Além do crime de falsidade ideológica, a pessoa que usa indevidamente a cota racial, acaba por prejudicar o real sentido para o qual a Lei foi criada, retirando o espaço de quem, por direito, deveria ocupar.

“As fraudes subvertem a finalidade das cotas, que são uma medida de ação contra a desigualdade em um sistema que privilegia um grupo racial em detrimento de outros, estes, oprimidos perante a sociedade. As ações afirmativas seriam então uma maneira de colocar essas pessoas no mesmo patamar de concorrência”, afirmou o presidente da Comissão da Verdade da Escravidão Negra do Brasil, Erik Moraes.

As fraudes subvertem a finalidade das cotas, que são uma medida de ação contra a desigualdade em um sistema que privilegia um grupo racial em detrimento de outros, estes, oprimidos perante a sociedade.

Pelo menos 500 notícias de denúncias estão sendo recebidas pela OAB e encaminhadas para órgãos e instituições que tenham estabelecido cotas em seus concursos e seletivos. “A gente continua fiscalizando para que as cotas funcionem para a devida função social delas que é corrigir injustiças históricas, resquícios da escravidão que durou quase 400 anos aqui no Brasil”, apontou Erik Moraes.

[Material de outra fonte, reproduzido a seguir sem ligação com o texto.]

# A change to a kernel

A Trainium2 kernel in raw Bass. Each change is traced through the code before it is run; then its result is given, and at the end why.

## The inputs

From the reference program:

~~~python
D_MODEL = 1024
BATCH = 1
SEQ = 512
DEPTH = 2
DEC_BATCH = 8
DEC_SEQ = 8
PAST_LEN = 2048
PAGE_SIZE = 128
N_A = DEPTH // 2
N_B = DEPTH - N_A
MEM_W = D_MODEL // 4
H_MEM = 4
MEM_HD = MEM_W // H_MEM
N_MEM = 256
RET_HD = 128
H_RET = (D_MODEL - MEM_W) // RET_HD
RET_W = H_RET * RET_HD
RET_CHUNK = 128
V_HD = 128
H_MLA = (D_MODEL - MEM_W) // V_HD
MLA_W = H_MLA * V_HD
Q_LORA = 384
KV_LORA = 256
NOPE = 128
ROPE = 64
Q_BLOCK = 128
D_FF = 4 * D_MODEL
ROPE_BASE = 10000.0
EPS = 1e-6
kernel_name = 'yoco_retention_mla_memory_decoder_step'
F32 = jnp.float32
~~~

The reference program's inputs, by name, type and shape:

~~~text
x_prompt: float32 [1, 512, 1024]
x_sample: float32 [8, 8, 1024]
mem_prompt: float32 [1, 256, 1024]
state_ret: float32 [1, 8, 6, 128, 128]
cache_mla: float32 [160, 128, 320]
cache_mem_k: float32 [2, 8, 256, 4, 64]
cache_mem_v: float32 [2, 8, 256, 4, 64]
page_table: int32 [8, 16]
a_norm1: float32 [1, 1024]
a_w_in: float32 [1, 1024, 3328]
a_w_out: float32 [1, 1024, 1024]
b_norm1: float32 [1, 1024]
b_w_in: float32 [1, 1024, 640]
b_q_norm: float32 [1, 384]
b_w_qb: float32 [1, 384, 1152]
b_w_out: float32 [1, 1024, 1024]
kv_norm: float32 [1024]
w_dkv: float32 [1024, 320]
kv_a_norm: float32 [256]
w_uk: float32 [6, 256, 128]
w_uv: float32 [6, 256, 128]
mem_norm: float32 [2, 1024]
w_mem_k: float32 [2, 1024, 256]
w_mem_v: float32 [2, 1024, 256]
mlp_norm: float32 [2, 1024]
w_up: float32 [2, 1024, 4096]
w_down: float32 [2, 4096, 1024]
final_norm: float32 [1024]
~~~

A distribuição de vagas leva em consideração dados específicos. Na UFMA, as vagas raciais são oferecidas na ingressão por meio do Sistema de Seleção Unificada (Sisu) e a porcentagem é selecionada de acordo com o percentual étnico do estado. Segundo dados do Instituto Brasileiro de Geografia e Estatística (IBGE), no Maranhão, 76% da população é autodeclarada preta ou parda, e 0,5% é autodeclarada indígena. As cotas também envolvem fatores de classe, com critérios de estudantes egressos de escolas públicas ou estudantes com renda igual ou menor que 1,5 salário mínimo.